Неожиданным для Суворова была лишь атака не менее, чем полка кирасир. Разведка сообщала, что в Гельсингфорсе могут быть только конные патрули ландмилиции, но никак не лучшие представители шведской, оказалось, что французской, кавалерии. Вот от этого удара русские и получили потери, иначе могло случится, что самой большой травмой в сражении считалась бы черепно-мозговая рядового из Первого Воронежского егерского полка, который, когда бежал вторым номером на позицию для стрельбы по наступающим шведам, споткнулся и неудачно упал головой на камень.
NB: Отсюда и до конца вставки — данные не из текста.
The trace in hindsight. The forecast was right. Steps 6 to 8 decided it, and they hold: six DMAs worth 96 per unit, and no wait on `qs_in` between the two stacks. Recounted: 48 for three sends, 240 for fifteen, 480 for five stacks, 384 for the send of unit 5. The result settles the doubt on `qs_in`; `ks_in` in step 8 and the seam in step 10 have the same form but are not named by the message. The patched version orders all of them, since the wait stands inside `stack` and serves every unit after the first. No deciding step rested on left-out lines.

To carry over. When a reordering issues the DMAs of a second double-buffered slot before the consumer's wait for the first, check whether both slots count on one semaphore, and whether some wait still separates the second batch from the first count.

Лишь преимуществом в плотности огня и тем, что егеря не растерялись, когда неожиданно выскочила, уже на рысях, вражеская кавалерия, удалось остановить французских кирасир. Итог: двести пять безвозвратных потерь, но ни один француз не ушел. Впрочем, кирасиры показали пример мужества и мастерства. Будучи окруженными, они чуть не вырвались из ловушки, что была сформирована Суворовым из резерва.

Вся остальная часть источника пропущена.